In recent years, the potential of using human genetic data to predict disease risk has gained attention, with the development of polygenic risk scores (PRS) for various disorders such as diabetes, heart disease, and kidney disease. While the human genome is largely shared among individuals, subtle variations in DNA sequences can have varying biological impacts. Some variants are inconsequential, while others significantly influence disease susceptibility.
Researchers have made strides in evaluating and validating tests to determine PRS for ten common diseases. A crucial aspect of their work was ensuring the applicability of these scores to patients with diverse ancestries, addressing a limitation where many scores were initially developed using genetic data from individuals of European descent. The study, reported in Nature Medicine, involved the analysis of genetic and health data from 25,000 individuals, aiming to enhance the clinical utility of genetic information and its potential to positively impact patient outcomes.
Niall Lennon, the chief scientific officer of Broad Clinical Labs and the study’s first author, emphasized the importance of developing PRS that are actionable in clinical settings. The team sought scores derived from data representing two or more ancestries and linked to preventive strategies, be it lifestyle modifications or specific treatments, for the diseases they predicted. This approach aimed to ensure that individuals receiving high-risk classifications could take tangible actions to mitigate their disease susceptibility.
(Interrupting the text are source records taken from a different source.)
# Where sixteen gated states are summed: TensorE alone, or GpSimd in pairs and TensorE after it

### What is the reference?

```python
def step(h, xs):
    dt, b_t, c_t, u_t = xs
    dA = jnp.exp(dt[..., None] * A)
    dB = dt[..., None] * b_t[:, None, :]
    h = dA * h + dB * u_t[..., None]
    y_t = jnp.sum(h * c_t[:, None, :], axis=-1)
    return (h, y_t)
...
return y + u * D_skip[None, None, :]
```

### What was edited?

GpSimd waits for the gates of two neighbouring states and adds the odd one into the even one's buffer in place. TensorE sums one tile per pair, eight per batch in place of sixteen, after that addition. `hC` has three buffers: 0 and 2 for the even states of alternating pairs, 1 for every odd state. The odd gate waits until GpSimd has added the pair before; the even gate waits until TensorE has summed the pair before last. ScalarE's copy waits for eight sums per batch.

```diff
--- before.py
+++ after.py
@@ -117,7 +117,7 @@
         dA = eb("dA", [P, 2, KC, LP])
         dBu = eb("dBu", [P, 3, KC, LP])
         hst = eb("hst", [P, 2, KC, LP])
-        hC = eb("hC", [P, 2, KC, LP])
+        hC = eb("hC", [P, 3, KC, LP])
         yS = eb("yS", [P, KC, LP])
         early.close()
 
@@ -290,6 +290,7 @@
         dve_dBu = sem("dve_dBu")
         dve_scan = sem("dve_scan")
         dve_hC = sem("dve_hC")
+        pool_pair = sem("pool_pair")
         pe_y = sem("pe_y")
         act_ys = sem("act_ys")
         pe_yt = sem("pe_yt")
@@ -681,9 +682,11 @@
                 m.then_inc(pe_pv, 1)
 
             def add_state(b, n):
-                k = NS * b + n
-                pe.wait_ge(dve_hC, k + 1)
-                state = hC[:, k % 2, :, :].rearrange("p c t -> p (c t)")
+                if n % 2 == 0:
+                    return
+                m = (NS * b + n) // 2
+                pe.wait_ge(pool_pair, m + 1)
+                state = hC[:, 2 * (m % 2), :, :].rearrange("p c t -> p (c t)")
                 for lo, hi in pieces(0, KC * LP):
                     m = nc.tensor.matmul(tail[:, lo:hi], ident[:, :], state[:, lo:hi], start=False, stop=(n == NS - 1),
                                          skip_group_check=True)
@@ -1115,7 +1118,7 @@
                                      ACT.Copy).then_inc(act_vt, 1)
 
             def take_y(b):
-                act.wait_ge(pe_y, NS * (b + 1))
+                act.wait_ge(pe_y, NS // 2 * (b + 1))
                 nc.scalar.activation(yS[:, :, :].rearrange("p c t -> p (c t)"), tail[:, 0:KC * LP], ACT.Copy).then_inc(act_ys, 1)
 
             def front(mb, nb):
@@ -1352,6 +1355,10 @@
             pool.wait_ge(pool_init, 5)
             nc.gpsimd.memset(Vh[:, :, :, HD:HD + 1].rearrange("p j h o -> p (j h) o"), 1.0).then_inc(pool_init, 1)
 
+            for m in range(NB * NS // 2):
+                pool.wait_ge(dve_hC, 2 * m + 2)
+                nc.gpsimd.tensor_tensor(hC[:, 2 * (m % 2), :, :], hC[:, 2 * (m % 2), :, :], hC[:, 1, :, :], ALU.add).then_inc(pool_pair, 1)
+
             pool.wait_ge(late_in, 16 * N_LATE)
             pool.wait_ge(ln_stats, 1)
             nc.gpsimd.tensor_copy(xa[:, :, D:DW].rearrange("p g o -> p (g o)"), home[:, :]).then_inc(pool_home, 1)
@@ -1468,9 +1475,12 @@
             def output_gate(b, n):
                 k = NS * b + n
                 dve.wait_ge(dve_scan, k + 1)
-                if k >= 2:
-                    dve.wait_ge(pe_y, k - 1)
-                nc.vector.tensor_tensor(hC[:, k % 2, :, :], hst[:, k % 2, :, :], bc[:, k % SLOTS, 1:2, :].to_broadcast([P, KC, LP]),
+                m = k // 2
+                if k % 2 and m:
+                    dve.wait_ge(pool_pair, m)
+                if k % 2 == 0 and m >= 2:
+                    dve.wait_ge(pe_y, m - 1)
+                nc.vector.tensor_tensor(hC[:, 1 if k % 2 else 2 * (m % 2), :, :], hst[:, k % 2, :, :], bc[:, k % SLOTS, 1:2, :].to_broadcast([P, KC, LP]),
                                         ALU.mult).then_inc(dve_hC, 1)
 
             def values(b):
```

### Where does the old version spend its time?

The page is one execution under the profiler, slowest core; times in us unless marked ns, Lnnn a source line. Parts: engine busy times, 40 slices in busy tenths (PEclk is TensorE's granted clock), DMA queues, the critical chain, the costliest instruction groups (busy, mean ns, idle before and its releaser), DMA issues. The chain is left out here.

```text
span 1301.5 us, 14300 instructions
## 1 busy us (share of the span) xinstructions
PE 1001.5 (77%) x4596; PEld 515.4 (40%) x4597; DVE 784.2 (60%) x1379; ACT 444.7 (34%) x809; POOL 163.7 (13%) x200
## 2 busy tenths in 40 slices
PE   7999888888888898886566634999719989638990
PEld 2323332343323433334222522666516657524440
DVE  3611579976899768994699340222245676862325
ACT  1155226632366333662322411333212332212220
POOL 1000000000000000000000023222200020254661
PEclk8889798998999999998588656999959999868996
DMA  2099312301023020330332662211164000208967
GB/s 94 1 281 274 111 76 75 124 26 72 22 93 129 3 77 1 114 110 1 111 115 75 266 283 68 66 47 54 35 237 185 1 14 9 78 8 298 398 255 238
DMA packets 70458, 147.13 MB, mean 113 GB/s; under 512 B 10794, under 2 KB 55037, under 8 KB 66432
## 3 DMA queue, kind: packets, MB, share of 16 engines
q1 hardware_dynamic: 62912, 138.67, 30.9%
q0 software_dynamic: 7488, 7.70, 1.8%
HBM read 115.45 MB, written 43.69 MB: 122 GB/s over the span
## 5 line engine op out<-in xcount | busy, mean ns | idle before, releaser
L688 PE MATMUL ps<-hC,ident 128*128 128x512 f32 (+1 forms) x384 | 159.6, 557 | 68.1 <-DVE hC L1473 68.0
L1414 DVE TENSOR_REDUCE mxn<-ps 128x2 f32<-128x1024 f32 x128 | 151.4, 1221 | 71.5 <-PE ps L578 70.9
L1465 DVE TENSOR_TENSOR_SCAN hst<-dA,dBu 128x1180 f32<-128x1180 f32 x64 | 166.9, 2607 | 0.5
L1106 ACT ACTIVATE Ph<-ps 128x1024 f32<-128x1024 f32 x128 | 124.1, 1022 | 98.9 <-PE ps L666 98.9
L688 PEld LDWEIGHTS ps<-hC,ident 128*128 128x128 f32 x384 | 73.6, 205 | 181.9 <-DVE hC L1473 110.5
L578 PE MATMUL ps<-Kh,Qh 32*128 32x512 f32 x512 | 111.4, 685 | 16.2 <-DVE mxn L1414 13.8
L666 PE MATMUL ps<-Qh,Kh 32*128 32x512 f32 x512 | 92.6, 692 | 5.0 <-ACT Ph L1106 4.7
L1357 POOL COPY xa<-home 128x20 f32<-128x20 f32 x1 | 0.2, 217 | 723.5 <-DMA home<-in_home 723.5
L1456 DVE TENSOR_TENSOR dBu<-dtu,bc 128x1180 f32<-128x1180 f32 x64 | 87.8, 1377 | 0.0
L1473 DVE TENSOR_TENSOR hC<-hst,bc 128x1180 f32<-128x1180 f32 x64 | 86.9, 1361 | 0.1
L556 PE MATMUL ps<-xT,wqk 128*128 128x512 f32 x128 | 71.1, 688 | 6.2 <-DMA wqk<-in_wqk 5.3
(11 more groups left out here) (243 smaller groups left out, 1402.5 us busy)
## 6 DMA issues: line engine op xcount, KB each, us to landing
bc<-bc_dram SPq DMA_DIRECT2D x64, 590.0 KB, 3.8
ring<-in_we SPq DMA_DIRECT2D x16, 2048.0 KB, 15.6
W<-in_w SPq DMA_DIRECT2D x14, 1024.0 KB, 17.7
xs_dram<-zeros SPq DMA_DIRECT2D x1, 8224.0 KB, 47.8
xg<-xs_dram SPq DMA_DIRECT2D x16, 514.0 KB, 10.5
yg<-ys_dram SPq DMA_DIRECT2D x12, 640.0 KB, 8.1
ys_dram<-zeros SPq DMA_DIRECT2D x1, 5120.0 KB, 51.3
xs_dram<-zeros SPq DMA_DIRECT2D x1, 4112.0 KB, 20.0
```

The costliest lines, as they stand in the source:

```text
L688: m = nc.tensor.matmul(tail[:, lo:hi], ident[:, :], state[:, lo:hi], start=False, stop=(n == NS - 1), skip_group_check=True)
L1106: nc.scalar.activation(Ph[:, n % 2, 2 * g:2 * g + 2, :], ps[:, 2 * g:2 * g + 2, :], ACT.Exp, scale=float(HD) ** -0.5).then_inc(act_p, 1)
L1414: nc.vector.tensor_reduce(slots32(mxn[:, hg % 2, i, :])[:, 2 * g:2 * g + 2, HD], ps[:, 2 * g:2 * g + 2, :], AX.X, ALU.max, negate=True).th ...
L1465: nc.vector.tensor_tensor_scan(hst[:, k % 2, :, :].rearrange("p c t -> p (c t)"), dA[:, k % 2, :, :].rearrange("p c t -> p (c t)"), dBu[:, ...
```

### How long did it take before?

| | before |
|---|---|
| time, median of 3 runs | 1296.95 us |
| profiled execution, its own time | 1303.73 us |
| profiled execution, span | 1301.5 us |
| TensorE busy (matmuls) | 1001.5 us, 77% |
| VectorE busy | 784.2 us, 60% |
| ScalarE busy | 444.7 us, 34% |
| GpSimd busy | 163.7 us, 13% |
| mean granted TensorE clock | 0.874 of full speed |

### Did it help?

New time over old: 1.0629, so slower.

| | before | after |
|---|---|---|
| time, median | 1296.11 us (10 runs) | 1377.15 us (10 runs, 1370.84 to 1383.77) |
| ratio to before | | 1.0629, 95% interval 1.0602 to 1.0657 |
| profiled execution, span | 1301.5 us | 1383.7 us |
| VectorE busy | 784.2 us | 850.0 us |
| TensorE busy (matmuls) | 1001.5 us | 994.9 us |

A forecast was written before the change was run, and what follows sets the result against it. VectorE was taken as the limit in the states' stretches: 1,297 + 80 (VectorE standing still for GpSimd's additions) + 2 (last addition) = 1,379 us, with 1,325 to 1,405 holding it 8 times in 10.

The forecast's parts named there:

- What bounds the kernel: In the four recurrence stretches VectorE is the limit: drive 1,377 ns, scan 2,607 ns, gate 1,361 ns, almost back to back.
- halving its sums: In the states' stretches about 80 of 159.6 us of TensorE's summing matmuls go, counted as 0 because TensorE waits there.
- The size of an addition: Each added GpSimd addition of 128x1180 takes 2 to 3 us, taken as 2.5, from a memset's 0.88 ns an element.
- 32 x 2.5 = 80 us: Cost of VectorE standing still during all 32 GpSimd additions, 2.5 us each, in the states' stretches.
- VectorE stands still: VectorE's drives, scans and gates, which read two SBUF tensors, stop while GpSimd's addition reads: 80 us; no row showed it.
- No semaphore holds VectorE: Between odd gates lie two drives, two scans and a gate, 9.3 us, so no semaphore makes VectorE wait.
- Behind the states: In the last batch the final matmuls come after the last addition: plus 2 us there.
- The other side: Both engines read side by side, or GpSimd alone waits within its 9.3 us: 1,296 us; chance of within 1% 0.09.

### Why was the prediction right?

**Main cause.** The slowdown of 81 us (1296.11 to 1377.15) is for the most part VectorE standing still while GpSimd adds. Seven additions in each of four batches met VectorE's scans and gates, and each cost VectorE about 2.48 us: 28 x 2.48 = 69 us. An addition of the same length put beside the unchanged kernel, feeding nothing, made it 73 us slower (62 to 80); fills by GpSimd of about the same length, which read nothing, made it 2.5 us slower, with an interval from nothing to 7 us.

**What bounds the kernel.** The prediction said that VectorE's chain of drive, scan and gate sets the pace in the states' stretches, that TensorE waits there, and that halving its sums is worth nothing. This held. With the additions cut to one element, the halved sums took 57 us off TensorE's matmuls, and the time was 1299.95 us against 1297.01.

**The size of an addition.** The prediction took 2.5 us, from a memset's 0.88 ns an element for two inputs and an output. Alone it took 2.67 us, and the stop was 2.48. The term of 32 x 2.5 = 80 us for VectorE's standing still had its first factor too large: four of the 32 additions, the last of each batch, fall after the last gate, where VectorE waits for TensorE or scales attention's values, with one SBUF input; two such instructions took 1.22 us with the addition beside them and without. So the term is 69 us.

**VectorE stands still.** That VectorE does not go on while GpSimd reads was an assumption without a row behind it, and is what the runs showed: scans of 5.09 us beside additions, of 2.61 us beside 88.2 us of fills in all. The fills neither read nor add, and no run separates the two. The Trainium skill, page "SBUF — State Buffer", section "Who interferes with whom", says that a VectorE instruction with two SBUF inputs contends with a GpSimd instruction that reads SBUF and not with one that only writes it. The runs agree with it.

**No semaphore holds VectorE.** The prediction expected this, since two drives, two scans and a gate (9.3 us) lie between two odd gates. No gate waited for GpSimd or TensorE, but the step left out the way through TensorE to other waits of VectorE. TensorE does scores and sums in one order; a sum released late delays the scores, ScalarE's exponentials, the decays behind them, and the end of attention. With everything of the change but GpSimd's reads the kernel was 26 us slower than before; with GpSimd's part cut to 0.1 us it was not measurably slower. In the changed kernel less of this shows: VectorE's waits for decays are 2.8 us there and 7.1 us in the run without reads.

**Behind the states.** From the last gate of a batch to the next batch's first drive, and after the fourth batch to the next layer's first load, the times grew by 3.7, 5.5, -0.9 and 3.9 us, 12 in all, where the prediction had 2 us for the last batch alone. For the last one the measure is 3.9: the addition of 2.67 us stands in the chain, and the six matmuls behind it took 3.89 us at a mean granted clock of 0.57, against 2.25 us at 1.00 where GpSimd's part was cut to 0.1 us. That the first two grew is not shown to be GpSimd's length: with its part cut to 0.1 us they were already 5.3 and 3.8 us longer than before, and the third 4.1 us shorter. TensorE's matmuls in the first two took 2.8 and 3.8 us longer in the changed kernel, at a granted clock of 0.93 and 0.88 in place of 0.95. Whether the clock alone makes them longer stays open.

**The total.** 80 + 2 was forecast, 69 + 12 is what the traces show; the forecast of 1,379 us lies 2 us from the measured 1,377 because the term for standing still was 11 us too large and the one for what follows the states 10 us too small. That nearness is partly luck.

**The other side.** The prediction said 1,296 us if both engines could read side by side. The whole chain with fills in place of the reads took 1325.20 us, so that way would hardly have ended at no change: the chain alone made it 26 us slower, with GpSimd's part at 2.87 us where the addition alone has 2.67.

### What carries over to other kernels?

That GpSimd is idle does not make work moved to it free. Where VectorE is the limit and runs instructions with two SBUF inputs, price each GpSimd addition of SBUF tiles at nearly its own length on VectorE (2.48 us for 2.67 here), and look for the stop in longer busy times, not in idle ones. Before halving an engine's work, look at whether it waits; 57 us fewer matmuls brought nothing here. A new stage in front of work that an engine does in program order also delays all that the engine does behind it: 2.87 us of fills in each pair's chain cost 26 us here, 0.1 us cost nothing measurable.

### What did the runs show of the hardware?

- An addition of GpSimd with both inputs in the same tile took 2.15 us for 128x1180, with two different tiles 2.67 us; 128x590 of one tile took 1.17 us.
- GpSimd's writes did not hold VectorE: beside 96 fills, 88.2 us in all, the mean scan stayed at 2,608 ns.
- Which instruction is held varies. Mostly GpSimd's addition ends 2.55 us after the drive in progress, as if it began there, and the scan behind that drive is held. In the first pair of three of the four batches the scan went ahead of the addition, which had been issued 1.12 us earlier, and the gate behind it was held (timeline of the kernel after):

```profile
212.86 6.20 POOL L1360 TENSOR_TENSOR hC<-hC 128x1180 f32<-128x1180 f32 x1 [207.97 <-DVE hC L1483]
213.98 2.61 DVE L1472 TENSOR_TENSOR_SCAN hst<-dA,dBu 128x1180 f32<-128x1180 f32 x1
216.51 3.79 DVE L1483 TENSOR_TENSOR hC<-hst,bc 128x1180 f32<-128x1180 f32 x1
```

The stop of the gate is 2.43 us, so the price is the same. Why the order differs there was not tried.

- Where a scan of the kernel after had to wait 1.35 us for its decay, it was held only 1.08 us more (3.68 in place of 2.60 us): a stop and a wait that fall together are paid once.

The focus diseases included asthma, atrial fibrillation, breast cancer, chronic kidney disease, coronary heart disease, hypercholesterolemia, prostate cancer, type 1 diabetes, obesity, and type 2 diabetes. While acknowledging that biases in the data cannot be completely eradicated, the researchers aimed to identify high-risk individuals irrespective of their ancestry.
Moving forward, the researchers plan to engage with the study participants to understand how this genetic information might influence their healthcare decisions. The goal is to integrate such information into preventive medicine, empowering individuals to take proactive measures to lower their disease risks based on personalized genetic insights.